Exercise requirements: Search the lines of the records for the word "left", and copy every line that has it.

[Records from a dataset]
= = = = =
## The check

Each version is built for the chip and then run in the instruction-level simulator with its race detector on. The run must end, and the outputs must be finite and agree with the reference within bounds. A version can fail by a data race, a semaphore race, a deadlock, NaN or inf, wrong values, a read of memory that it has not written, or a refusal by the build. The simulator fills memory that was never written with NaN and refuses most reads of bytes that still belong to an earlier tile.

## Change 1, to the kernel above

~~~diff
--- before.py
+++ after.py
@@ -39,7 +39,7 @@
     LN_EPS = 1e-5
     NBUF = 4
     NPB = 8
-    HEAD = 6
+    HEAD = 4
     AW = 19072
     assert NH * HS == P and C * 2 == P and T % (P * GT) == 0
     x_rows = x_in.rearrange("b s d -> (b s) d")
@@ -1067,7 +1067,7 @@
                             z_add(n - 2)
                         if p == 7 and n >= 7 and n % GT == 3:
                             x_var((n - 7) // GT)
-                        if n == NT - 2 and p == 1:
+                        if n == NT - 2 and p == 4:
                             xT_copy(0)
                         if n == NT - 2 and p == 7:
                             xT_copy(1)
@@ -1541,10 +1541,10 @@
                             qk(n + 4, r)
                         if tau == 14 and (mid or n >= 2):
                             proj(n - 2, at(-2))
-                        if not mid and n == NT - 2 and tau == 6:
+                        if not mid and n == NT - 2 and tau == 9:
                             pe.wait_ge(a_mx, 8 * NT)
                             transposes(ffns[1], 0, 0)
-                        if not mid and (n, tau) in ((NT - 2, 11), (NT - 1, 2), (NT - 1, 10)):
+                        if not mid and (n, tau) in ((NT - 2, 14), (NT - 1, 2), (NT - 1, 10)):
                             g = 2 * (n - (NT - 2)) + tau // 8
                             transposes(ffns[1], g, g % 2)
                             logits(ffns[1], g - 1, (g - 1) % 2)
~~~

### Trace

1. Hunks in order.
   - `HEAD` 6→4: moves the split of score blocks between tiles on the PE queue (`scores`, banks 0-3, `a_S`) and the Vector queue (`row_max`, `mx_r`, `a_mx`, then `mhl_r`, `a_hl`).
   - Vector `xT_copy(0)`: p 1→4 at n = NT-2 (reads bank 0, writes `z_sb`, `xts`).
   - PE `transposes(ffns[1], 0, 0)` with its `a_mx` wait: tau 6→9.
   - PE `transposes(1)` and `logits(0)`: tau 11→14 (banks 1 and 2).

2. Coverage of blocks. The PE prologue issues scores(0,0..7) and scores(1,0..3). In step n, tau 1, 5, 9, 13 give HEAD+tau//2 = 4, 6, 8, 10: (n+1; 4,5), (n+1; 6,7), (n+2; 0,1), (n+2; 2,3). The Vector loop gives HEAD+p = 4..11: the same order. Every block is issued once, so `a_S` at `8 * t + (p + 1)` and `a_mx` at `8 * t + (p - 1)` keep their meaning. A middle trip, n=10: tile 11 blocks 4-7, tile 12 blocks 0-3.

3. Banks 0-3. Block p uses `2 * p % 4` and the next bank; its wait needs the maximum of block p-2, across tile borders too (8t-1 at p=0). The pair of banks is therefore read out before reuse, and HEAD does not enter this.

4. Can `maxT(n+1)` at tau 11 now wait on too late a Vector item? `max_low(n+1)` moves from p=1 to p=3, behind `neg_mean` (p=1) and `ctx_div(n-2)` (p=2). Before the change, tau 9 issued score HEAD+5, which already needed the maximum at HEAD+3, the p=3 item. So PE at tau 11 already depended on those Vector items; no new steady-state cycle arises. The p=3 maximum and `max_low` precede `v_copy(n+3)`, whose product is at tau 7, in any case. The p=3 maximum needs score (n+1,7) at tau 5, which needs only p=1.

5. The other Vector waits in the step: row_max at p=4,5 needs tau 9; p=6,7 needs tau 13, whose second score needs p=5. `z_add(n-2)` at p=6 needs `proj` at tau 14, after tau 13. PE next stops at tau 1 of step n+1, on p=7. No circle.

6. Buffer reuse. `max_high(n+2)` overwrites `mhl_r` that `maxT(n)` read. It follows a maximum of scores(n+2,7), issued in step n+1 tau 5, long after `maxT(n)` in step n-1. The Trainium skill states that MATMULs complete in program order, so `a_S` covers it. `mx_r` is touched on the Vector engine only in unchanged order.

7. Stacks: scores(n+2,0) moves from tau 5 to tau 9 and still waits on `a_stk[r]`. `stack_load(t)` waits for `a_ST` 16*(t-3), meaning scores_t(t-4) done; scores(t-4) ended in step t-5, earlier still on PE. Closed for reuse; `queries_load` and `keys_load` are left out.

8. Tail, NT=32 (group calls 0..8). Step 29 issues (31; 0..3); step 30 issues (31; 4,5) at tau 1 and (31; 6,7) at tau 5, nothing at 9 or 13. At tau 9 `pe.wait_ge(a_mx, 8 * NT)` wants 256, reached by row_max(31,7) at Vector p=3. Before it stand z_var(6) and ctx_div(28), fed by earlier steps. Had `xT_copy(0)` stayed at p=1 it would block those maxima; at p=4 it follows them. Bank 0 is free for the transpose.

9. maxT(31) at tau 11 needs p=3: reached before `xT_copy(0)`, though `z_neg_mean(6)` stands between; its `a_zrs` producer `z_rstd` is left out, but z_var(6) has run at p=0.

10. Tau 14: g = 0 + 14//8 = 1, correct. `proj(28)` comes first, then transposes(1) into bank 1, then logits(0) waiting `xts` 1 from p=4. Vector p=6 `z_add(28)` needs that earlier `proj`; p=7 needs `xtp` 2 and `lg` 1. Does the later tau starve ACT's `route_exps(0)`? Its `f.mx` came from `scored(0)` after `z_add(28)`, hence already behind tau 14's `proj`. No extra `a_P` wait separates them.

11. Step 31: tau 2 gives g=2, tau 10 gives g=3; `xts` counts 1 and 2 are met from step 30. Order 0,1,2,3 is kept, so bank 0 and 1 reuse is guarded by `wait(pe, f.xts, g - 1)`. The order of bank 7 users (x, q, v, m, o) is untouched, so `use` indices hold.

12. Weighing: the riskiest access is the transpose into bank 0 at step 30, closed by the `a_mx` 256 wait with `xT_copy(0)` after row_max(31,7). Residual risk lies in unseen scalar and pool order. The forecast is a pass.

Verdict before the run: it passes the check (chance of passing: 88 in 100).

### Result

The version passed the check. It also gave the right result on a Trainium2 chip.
= = = = =
Exercise solution:
7. Stacks: scores(n+2,0) moves from tau 5 to tau 9 and still waits on `a_stk[r]`. `stack_load(t)` waits for `a_ST` 16*(t-3), meaning scores_t(t-4) done; scores(t-4) ended in step t-5, earlier still on PE. Closed for reuse; `queries_load` and `keys_load` are left out.
9. maxT(31) at tau 11 needs p=3: reached before `xT_copy(0)`, though `z_neg_mean(6)` stands between; its `a_zrs` producer `z_rstd` is left out, but z_var(6) has run at p=0.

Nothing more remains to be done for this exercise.